Each entry below needs to be retyped exactly as given.

DATA EXTRACT »

══════════

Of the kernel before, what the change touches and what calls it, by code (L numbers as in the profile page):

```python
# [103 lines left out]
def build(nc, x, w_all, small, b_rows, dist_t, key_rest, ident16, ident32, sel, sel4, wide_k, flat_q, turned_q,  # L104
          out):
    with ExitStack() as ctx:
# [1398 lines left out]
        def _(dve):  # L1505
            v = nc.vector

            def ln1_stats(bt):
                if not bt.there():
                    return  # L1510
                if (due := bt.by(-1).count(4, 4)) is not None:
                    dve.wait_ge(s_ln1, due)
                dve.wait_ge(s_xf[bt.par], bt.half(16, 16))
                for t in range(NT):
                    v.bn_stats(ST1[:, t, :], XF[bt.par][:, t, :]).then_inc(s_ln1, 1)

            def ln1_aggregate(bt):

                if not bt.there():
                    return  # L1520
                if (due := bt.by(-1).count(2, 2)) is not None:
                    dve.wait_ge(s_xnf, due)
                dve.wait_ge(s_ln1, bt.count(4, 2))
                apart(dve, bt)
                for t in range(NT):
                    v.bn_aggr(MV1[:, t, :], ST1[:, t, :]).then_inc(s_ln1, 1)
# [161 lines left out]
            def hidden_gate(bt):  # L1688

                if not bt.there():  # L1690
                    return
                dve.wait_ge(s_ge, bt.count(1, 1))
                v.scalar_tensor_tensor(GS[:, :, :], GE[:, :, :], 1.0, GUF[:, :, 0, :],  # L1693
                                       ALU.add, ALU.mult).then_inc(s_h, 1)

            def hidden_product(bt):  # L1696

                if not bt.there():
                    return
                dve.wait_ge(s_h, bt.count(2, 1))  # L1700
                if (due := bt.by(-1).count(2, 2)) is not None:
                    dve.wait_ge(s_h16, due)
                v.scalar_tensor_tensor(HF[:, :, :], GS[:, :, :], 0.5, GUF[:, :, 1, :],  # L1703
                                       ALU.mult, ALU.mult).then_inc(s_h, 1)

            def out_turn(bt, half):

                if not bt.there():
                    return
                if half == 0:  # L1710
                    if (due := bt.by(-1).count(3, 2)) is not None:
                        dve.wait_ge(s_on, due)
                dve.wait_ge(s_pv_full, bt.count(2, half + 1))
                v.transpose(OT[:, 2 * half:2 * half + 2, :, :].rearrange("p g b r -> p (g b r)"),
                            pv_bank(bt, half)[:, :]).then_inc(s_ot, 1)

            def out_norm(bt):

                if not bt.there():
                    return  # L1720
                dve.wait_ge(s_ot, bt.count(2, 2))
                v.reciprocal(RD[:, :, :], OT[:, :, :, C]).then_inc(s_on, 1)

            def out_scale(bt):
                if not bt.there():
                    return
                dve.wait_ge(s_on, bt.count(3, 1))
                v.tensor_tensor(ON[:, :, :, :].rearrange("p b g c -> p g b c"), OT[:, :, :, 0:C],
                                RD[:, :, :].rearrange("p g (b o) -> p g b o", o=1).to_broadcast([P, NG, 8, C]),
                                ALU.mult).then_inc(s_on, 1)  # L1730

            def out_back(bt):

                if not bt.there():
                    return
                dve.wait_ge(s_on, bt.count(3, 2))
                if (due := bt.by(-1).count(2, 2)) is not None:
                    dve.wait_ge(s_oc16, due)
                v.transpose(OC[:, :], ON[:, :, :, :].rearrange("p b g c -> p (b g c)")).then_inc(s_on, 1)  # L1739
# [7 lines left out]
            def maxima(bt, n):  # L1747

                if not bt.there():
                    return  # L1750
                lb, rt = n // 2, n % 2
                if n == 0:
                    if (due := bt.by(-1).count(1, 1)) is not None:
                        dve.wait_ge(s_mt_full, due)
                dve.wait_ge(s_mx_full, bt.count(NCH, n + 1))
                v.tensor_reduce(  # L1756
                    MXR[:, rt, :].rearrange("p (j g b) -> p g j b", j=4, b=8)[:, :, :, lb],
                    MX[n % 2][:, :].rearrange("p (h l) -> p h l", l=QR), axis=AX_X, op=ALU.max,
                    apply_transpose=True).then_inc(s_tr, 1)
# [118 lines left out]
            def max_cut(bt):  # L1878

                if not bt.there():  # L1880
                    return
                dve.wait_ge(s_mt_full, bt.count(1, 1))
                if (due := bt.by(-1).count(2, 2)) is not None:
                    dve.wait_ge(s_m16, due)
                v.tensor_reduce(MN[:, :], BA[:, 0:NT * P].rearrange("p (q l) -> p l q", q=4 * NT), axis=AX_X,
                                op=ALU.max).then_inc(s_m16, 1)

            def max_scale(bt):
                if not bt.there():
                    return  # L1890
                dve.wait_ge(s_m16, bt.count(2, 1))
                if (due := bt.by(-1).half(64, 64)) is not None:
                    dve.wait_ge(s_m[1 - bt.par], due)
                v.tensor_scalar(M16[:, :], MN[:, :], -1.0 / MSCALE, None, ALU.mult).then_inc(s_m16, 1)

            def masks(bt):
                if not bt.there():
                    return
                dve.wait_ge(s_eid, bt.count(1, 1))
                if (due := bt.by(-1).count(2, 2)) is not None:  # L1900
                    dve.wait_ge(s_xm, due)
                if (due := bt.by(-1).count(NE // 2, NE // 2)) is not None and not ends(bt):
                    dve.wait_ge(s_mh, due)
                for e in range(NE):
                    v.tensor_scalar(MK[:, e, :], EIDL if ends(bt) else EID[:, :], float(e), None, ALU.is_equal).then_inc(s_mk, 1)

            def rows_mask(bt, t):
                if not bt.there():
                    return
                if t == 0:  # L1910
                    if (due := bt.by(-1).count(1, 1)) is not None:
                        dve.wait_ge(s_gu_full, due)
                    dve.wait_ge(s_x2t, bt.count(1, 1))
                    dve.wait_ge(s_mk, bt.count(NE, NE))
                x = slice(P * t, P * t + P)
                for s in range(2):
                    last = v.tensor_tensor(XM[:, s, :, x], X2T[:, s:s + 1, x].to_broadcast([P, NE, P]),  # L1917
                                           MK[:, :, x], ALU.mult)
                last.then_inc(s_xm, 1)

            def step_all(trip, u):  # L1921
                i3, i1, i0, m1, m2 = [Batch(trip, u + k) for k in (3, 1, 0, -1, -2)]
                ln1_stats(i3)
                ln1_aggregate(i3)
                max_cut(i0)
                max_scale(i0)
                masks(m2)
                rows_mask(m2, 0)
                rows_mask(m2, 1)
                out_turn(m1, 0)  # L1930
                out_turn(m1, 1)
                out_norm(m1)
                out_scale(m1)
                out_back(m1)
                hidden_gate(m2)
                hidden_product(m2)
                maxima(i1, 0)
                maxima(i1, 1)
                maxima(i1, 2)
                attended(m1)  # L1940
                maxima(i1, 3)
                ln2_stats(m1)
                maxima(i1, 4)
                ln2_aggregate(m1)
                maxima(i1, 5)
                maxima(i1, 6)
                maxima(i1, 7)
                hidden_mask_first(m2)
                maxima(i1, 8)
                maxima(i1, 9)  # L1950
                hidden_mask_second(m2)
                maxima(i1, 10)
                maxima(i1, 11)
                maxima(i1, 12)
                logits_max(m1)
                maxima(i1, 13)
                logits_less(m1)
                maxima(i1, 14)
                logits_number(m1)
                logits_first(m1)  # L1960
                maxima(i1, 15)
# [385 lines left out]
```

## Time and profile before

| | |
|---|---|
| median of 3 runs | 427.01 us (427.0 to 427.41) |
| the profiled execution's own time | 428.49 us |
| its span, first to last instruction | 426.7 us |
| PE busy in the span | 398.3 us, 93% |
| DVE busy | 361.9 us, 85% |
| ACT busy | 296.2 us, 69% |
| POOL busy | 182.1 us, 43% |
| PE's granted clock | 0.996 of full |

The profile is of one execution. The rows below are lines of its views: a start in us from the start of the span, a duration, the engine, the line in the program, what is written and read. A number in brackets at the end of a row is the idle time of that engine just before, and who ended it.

══════════

EXERCISE SOLUTION »
Of the kernel before, what the change touches and what calls it, by code (L numbers as in the profile page):

```python
# [103 lines left out]
def build(nc, x, w_all, small, b_rows, dist_t, key_rest, ident16, ident32, sel, sel4, wide_k, flat_q, turned_q,  # L104
          out):
    with ExitStack() as ctx:
# [1398 lines left out]
        def _(dve):  # L1505
            v = nc.vector

            def ln1_stats(bt):
                if not bt.there():
                    return  # L1510
                if (due := bt.by(-1).count(4, 4)) is not None:
                    dve.wait_ge(s_ln1, due)
                dve.wait_ge(s_xf[bt.par], bt.half(16, 16))
                for t in range(NT):
                    v.bn_stats(ST1[:, t, :], XF[bt.par][:, t, :]).then_inc(s_ln1, 1)

            def ln1_aggregate(bt):

                if not bt.there():
                    return  # L1520
                if (due := bt.by(-1).count(2, 2)) is not None:
                    dve.wait_ge(s_xnf, due)
                dve.wait_ge(s_ln1, bt.count(4, 2))
                apart(dve, bt)
                for t in range(NT):
                    v.bn_aggr(MV1[:, t, :], ST1[:, t, :]).then_inc(s_ln1, 1)
# [161 lines left out]
            def hidden_gate(bt):  # L1688

                if not bt.there():  # L1690
                    return
                dve.wait_ge(s_ge, bt.count(1, 1))
                v.scalar_tensor_tensor(GS[:, :, :], GE[:, :, :], 1.0, GUF[:, :, 0, :],  # L1693
                                       ALU.add, ALU.mult).then_inc(s_h, 1)

            def hidden_product(bt):  # L1696

                if not bt.there():
                    return
                dve.wait_ge(s_h, bt.count(2, 1))  # L1700
                if (due := bt.by(-1).count(2, 2)) is not None:
                    dve.wait_ge(s_h16, due)
                v.scalar_tensor_tensor(HF[:, :, :], GS[:, :, :], 0.5, GUF[:, :, 1, :],  # L1703
                                       ALU.mult, ALU.mult).then_inc(s_h, 1)

            def out_turn(bt, half):

                if not bt.there():
                    return
                if half == 0:  # L1710
                    if (due := bt.by(-1).count(3, 2)) is not None:
                        dve.wait_ge(s_on, due)
                dve.wait_ge(s_pv_full, bt.count(2, half + 1))
                v.transpose(OT[:, 2 * half:2 * half + 2, :, :].rearrange("p g b r -> p (g b r)"),
                            pv_bank(bt, half)[:, :]).then_inc(s_ot, 1)

            def out_norm(bt):

                if not bt.there():
                    return  # L1720
                dve.wait_ge(s_ot, bt.count(2, 2))
                v.reciprocal(RD[:, :, :], OT[:, :, :, C]).then_inc(s_on, 1)

            def out_scale(bt):
                if not bt.there():
                    return
                dve.wait_ge(s_on, bt.count(3, 1))
                v.tensor_tensor(ON[:, :, :, :].rearrange("p b g c -> p g b c"), OT[:, :, :, 0:C],
                                RD[:, :, :].rearrange("p g (b o) -> p g b o", o=1).to_broadcast([P, NG, 8, C]),
                                ALU.mult).then_inc(s_on, 1)  # L1730

            def out_back(bt):

                if not bt.there():
                    return
                dve.wait_ge(s_on, bt.count(3, 2))
                if (due := bt.by(-1).count(2, 2)) is not None:
                    dve.wait_ge(s_oc16, due)
                v.transpose(OC[:, :], ON[:, :, :, :].rearrange("p b g c -> p (b g c)")).then_inc(s_on, 1)  # L1739
# [7 lines left out]
            def maxima(bt, n):  # L1747

                if not bt.there():
                    return  # L1750
                lb, rt = n // 2, n % 2
                if n == 0:
                    if (due := bt.by(-1).count(1, 1)) is not None:
                        dve.wait_ge(s_mt_full, due)
                dve.wait_ge(s_mx_full, bt.count(NCH, n + 1))
                v.tensor_reduce(  # L1756
                    MXR[:, rt, :].rearrange("p (j g b) -> p g j b", j=4, b=8)[:, :, :, lb],
                    MX[n % 2][:, :].rearrange("p (h l) -> p h l", l=QR), axis=AX_X, op=ALU.max,
                    apply_transpose=True).then_inc(s_tr, 1)
# [118 lines left out]
            def max_cut(bt):  # L1878

                if not bt.there():  # L1880
                    return
                dve.wait_ge(s_mt_full, bt.count(1, 1))
                if (due := bt.by(-1).count(2, 2)) is not None:
                    dve.wait_ge(s_m16, due)
                v.tensor_reduce(MN[:, :], BA[:, 0:NT * P].rearrange("p (q l) -> p l q", q=4 * NT), axis=AX_X,
                                op=ALU.max).then_inc(s_m16, 1)

            def max_scale(bt):
                if not bt.there():
                    return  # L1890
                dve.wait_ge(s_m16, bt.count(2, 1))
                if (due := bt.by(-1).half(64, 64)) is not None:
                    dve.wait_ge(s_m[1 - bt.par], due)
                v.tensor_scalar(M16[:, :], MN[:, :], -1.0 / MSCALE, None, ALU.mult).then_inc(s_m16, 1)

            def masks(bt):
                if not bt.there():
                    return
                dve.wait_ge(s_eid, bt.count(1, 1))
                if (due := bt.by(-1).count(2, 2)) is not None:  # L1900
                    dve.wait_ge(s_xm, due)
                if (due := bt.by(-1).count(NE // 2, NE // 2)) is not None and not ends(bt):
                    dve.wait_ge(s_mh, due)
                for e in range(NE):
                    v.tensor_scalar(MK[:, e, :], EIDL if ends(bt) else EID[:, :], float(e), None, ALU.is_equal).then_inc(s_mk, 1)

            def rows_mask(bt, t):
                if not bt.there():
                    return
                if t == 0:  # L1910
                    if (due := bt.by(-1).count(1, 1)) is not None:
                        dve.wait_ge(s_gu_full, due)
                    dve.wait_ge(s_x2t, bt.count(1, 1))
                    dve.wait_ge(s_mk, bt.count(NE, NE))
                x = slice(P * t, P * t + P)
                for s in range(2):
                    last = v.tensor_tensor(XM[:, s, :, x], X2T[:, s:s + 1, x].to_broadcast([P, NE, P]),  # L1917
                                           MK[:, :, x], ALU.mult)
                last.then_inc(s_xm, 1)

            def step_all(trip, u):  # L1921
                i3, i1, i0, m1, m2 = [Batch(trip, u + k) for k in (3, 1, 0, -1, -2)]
                ln1_stats(i3)
                ln1_aggregate(i3)
                max_cut(i0)
                max_scale(i0)
                masks(m2)
                rows_mask(m2, 0)
                rows_mask(m2, 1)
                out_turn(m1, 0)  # L1930
                out_turn(m1, 1)
                out_norm(m1)
                out_scale(m1)
                out_back(m1)
                hidden_gate(m2)
                hidden_product(m2)
                maxima(i1, 0)
                maxima(i1, 1)
                maxima(i1, 2)
                attended(m1)  # L1940
                maxima(i1, 3)
                ln2_stats(m1)
                maxima(i1, 4)
                ln2_aggregate(m1)
                maxima(i1, 5)
                maxima(i1, 6)
                maxima(i1, 7)
                hidden_mask_first(m2)
                maxima(i1, 8)
                maxima(i1, 9)  # L1950
                hidden_mask_second(m2)
                maxima(i1, 10)
                maxima(i1, 11)
                maxima(i1, 12)
                logits_max(m1)
                maxima(i1, 13)
                logits_less(m1)
                maxima(i1, 14)
                logits_number(m1)
                logits_first(m1)  # L1960
                maxima(i1, 15)
# [385 lines left out]
```

## Time and profile before

| | |
|---|---|
| median of 3 runs | 427.01 us (427.0 to 427.41) |
| the profiled execution's own time | 428.49 us |
| its span, first to last instruction | 426.7 us |
| PE busy in the span | 398.3 us, 93% |
| DVE busy | 361.9 us, 85% |
| ACT busy | 296.2 us, 69% |
| POOL busy | 182.1 us, 43% |
| PE's granted clock | 0.996 of full |

The profile is of one execution. The rows below are lines of its views: a start in us from the start of the span, a duration, the engine, the line in the program, what is written and read. A number in brackets at the end of a row is the idle time of that engine just before, and who ended it.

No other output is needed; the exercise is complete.